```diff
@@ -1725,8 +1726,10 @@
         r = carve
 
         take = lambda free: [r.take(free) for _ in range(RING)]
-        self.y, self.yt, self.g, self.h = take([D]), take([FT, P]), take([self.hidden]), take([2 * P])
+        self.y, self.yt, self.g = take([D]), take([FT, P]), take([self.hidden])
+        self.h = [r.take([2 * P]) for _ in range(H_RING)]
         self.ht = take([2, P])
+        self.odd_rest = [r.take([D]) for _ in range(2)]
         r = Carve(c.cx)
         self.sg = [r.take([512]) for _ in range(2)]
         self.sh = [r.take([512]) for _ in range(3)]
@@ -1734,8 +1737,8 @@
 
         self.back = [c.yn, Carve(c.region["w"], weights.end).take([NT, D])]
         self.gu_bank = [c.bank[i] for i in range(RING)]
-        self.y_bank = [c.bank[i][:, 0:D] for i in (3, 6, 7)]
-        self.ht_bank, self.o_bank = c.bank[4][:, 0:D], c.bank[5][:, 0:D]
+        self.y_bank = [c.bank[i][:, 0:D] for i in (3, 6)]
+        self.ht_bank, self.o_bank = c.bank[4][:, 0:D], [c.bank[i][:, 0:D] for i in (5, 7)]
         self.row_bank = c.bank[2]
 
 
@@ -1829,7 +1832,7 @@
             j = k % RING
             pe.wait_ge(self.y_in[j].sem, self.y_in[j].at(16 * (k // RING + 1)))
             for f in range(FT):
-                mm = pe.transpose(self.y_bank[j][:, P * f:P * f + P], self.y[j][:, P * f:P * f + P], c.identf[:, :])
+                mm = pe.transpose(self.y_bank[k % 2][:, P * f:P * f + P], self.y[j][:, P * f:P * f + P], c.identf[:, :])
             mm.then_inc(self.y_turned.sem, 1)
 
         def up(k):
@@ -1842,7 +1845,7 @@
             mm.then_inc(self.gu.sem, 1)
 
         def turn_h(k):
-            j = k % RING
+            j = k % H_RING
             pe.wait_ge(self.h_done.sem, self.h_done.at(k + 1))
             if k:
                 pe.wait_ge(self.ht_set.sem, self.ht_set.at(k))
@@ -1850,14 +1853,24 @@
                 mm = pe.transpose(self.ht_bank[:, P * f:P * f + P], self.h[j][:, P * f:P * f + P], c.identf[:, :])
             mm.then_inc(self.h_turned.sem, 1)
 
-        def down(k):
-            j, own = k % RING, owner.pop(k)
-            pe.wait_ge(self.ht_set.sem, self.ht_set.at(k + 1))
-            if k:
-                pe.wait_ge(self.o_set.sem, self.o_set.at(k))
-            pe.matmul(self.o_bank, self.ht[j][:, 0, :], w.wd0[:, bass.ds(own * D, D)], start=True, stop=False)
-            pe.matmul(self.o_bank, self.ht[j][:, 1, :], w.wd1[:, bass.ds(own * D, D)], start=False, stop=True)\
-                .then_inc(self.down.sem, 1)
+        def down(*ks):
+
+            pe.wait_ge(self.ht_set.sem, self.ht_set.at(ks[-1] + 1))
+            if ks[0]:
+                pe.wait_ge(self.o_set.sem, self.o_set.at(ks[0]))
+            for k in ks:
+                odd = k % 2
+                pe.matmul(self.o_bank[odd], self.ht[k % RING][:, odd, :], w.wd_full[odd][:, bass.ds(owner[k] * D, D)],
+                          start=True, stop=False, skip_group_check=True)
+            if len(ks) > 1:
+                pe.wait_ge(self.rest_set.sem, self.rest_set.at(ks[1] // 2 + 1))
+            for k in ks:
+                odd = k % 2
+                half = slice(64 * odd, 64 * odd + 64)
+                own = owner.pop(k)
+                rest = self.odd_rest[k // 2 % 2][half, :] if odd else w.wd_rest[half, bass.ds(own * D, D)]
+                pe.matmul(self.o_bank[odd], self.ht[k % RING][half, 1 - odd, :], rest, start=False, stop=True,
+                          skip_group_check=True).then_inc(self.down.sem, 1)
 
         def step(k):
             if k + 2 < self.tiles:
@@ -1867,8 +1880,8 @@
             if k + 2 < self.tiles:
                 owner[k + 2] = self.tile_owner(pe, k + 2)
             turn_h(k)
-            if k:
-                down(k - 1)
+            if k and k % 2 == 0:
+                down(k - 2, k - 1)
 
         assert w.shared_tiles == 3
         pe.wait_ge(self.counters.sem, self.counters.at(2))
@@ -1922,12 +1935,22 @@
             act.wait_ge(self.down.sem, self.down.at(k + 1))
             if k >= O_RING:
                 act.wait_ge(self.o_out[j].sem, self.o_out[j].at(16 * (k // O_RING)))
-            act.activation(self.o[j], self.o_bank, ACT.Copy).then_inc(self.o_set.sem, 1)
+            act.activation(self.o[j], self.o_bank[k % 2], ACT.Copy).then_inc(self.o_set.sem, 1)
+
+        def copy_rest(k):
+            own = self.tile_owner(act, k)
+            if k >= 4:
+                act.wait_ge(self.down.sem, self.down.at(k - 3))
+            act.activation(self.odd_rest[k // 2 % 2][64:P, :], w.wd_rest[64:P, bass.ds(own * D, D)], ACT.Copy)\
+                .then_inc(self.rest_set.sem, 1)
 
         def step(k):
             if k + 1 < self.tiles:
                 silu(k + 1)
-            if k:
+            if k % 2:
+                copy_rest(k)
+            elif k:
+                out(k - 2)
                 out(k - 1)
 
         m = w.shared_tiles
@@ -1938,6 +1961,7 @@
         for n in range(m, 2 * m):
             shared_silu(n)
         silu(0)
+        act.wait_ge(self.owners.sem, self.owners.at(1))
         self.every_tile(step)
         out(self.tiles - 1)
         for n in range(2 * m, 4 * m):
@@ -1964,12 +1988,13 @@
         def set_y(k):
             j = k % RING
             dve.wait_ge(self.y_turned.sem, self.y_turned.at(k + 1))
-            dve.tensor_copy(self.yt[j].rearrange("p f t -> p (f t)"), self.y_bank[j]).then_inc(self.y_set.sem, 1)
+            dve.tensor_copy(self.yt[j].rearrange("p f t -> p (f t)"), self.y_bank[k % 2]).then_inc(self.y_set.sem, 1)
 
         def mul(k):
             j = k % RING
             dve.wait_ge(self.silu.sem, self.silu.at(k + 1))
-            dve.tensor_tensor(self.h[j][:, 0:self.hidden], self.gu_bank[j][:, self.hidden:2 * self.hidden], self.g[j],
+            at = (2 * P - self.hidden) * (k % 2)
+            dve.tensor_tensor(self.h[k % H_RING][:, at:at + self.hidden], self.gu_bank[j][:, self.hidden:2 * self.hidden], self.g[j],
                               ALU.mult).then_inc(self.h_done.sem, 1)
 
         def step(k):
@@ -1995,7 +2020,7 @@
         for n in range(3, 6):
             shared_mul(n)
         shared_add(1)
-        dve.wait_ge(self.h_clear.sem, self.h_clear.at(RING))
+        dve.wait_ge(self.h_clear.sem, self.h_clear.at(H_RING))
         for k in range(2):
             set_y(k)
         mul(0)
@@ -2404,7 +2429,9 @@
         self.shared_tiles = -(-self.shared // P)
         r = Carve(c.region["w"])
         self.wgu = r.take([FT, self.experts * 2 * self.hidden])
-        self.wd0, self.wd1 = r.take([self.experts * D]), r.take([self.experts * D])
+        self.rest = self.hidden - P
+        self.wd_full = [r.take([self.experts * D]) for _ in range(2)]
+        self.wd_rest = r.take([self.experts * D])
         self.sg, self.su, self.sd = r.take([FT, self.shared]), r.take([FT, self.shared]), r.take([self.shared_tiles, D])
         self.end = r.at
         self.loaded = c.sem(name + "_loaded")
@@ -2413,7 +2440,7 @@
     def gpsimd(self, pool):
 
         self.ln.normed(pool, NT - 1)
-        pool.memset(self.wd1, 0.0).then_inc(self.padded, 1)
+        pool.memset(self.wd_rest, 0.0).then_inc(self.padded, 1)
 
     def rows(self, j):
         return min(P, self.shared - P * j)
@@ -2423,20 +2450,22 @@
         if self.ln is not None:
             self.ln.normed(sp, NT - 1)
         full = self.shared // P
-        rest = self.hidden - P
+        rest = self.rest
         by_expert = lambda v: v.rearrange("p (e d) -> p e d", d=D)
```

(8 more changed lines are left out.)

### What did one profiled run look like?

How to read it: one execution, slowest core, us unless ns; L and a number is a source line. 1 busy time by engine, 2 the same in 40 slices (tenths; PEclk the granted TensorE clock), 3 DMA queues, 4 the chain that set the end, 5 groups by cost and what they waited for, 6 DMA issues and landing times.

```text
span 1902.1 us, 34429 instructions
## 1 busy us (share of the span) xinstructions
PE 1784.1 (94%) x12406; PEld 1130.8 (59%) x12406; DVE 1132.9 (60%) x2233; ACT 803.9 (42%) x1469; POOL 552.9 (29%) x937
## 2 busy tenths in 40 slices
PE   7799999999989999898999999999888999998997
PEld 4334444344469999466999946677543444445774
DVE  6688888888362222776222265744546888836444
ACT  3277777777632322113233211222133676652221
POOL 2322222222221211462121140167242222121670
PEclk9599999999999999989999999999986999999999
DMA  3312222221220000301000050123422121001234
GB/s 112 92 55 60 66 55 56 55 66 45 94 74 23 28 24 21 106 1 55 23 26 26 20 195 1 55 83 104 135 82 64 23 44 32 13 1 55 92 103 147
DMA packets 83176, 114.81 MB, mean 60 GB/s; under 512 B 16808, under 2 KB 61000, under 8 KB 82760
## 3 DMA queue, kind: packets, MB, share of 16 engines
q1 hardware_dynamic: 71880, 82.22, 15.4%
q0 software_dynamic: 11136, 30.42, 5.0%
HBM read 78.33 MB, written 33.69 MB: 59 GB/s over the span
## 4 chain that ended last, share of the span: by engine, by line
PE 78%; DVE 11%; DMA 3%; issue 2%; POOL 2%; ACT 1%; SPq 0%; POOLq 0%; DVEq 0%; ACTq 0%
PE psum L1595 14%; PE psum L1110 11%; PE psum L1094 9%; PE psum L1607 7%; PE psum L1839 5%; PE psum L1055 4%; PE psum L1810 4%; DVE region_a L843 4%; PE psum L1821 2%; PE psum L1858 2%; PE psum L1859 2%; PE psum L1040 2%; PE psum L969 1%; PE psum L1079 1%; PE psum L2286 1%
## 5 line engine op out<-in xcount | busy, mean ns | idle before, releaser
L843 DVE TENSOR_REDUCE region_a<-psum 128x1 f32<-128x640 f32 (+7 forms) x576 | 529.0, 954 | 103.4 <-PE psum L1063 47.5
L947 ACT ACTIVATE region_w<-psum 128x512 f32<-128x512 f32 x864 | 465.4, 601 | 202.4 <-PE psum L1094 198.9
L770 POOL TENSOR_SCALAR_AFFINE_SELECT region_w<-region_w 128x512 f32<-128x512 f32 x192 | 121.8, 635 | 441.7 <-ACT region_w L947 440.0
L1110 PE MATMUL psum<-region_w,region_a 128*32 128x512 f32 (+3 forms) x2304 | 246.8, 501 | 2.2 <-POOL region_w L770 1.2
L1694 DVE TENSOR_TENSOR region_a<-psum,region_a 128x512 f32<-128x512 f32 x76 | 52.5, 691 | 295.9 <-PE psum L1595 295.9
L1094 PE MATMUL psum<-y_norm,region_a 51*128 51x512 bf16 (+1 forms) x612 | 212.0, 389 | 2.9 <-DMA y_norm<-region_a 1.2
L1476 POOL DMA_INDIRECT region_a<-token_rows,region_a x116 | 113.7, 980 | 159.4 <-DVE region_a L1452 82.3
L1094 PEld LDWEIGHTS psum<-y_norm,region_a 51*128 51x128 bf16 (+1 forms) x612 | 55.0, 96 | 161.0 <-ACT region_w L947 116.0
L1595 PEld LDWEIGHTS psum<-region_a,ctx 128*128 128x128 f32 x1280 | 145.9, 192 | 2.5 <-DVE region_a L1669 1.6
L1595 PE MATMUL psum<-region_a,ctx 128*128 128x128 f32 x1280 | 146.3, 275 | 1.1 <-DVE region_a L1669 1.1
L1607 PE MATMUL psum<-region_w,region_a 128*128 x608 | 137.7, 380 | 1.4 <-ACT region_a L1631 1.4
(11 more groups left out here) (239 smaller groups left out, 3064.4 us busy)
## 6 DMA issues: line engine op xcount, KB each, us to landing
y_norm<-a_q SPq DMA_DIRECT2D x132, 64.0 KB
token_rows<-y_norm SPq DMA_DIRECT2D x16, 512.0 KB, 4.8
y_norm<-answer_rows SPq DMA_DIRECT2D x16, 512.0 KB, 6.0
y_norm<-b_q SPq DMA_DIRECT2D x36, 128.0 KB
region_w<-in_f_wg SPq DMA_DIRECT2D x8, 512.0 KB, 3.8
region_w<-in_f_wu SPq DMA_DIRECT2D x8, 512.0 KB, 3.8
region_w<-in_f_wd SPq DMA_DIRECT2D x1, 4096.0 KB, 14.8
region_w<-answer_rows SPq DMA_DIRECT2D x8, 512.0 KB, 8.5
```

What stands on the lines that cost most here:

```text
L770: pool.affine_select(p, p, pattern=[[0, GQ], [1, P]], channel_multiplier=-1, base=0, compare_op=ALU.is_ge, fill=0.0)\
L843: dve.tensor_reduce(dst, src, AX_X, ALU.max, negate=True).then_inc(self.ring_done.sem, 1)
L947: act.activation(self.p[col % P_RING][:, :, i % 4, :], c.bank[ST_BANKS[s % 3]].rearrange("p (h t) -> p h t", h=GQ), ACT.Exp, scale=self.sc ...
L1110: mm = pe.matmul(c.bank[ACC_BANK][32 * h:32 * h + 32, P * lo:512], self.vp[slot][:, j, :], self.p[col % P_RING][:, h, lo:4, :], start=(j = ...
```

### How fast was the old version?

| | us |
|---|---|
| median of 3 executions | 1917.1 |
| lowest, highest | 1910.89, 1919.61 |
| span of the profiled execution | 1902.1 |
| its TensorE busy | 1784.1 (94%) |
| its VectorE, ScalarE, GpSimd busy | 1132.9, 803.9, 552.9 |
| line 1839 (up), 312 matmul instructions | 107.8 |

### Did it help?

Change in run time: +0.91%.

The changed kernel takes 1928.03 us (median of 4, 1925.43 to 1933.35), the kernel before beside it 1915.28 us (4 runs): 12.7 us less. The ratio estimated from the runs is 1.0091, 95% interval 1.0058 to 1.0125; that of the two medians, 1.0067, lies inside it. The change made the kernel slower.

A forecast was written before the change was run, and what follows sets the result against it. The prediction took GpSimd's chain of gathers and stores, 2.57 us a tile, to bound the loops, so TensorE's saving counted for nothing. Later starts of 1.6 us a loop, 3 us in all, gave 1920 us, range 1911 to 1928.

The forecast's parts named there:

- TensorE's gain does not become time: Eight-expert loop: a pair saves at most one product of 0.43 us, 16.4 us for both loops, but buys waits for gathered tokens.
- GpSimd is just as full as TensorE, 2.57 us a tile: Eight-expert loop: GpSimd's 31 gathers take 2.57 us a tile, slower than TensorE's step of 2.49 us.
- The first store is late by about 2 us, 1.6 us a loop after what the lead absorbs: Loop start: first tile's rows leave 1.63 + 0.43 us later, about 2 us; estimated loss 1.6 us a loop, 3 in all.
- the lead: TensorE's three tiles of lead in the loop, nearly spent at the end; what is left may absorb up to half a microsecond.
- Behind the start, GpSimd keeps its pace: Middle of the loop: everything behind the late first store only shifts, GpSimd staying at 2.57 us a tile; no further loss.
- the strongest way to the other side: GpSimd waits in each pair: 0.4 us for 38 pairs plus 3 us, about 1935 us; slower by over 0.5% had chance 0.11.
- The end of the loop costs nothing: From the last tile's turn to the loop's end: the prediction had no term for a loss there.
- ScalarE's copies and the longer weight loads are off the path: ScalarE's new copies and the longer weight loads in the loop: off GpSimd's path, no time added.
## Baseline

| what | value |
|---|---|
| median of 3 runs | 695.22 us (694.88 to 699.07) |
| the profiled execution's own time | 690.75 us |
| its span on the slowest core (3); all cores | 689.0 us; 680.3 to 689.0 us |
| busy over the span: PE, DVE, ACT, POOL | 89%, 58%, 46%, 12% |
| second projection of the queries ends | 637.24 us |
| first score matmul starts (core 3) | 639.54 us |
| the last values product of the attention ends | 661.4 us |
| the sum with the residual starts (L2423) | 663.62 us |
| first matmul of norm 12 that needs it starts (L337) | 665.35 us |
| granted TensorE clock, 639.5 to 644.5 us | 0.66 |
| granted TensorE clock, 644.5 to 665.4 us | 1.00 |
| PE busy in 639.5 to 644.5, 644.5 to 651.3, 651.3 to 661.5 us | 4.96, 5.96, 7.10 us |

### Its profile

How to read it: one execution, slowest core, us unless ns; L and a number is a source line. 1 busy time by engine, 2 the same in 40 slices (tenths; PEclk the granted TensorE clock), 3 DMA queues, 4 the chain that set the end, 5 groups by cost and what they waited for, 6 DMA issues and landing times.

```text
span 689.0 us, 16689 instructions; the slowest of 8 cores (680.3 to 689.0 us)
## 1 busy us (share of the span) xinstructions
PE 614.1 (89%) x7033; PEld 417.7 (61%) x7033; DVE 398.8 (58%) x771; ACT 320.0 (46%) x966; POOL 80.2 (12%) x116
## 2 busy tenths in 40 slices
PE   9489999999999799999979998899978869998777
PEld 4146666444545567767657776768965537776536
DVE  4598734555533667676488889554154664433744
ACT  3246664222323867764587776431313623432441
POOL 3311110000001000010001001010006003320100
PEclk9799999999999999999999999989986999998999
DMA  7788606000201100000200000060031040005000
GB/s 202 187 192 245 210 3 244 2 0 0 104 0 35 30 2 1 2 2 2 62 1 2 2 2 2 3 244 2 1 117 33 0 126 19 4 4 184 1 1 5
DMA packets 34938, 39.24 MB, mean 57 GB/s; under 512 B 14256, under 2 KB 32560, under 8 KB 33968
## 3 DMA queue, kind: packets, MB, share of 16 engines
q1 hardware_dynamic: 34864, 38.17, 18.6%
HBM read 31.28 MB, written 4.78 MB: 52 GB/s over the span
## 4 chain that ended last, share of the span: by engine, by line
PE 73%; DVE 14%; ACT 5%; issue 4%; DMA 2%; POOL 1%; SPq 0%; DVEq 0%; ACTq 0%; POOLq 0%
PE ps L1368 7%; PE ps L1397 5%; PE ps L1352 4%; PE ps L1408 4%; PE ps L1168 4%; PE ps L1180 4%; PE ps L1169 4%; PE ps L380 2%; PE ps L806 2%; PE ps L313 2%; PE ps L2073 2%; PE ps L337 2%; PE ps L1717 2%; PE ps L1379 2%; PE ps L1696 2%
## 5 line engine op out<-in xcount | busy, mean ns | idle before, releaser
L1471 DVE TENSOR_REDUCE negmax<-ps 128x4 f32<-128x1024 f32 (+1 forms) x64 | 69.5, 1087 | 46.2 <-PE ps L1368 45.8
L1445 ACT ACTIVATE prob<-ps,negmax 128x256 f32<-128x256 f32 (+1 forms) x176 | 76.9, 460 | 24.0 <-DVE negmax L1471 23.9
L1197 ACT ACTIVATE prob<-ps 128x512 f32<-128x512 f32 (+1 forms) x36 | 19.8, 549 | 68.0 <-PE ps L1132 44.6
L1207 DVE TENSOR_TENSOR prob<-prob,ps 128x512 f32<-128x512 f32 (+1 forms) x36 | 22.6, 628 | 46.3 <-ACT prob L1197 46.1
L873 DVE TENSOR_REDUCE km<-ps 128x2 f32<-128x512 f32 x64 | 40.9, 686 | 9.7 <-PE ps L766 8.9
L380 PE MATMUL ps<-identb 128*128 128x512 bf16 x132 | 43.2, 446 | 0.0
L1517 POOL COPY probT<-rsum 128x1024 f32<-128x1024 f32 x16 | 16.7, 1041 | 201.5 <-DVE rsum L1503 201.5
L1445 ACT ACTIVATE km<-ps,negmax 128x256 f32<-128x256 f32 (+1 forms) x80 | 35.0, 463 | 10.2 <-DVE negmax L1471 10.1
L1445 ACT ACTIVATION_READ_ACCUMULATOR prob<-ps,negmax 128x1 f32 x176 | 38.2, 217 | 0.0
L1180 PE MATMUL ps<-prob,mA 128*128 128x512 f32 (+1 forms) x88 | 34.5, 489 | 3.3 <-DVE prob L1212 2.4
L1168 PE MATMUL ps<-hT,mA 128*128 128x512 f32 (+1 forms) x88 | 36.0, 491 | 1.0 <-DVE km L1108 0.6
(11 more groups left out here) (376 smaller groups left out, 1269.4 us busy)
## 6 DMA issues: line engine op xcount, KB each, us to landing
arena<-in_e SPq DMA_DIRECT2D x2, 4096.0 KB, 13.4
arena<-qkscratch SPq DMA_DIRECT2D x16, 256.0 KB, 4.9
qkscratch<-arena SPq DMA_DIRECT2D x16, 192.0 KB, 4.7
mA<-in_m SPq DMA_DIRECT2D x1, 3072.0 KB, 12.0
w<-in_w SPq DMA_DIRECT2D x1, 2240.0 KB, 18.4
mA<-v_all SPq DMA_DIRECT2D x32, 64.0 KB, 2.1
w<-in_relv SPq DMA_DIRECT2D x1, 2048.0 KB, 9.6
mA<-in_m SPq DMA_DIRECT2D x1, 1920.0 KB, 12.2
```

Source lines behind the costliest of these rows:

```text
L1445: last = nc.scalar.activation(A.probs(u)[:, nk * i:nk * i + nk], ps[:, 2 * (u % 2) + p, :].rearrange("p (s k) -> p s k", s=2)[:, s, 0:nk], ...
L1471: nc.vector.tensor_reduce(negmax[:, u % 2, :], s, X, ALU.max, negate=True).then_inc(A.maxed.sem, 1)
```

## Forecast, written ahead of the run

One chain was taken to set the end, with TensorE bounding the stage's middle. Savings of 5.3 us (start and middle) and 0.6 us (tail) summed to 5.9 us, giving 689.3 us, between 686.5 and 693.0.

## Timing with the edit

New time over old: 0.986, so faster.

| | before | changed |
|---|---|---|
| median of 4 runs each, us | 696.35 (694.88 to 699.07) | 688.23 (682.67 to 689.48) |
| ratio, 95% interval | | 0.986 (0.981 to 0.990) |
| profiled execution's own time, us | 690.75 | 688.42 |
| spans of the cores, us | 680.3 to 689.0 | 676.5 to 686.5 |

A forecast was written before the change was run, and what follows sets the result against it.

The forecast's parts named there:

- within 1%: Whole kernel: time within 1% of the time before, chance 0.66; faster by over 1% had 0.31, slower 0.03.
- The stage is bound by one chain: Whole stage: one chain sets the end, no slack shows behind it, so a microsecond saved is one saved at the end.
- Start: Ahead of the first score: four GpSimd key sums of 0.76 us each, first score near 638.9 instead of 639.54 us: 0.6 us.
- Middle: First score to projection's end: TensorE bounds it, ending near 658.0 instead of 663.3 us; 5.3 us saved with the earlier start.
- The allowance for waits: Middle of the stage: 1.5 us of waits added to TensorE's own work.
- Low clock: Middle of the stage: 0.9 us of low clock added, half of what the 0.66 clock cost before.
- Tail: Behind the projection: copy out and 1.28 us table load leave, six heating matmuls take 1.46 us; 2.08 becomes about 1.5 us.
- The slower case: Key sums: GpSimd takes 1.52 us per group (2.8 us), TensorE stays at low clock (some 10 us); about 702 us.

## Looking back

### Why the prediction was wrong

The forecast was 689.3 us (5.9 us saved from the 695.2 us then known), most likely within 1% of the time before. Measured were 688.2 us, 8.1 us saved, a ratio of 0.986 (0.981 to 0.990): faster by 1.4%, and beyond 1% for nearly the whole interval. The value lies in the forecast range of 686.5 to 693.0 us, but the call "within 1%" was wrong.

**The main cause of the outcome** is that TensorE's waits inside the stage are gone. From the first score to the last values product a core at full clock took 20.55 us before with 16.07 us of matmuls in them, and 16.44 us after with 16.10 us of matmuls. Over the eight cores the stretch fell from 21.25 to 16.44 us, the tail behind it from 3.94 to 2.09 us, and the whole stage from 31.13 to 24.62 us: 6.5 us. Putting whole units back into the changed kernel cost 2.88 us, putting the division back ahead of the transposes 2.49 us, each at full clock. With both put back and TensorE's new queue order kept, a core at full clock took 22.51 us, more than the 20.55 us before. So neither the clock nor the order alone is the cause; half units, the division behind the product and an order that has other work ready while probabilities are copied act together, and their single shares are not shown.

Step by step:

_ _ _ _ _

■ **Work task**: From the data above, copy each line that has the string "takes".

■ **Answer to this exercise**:
The changed kernel takes 1928.03 us (median of 4, 1925.43 to 1933.35), the kernel before beside it 1915.28 us (4 runs): 12.7 us less. The ratio estimated from the runs is 1.0091, 95% interval 1.0058 to 1.0125; that of the two medians, 1.0067, lies inside it. The change made the kernel slower.
- The slower case: Key sums: GpSimd takes 1.52 us per group (2.8 us), TensorE stays at low clock (some 10 us); about 702 us.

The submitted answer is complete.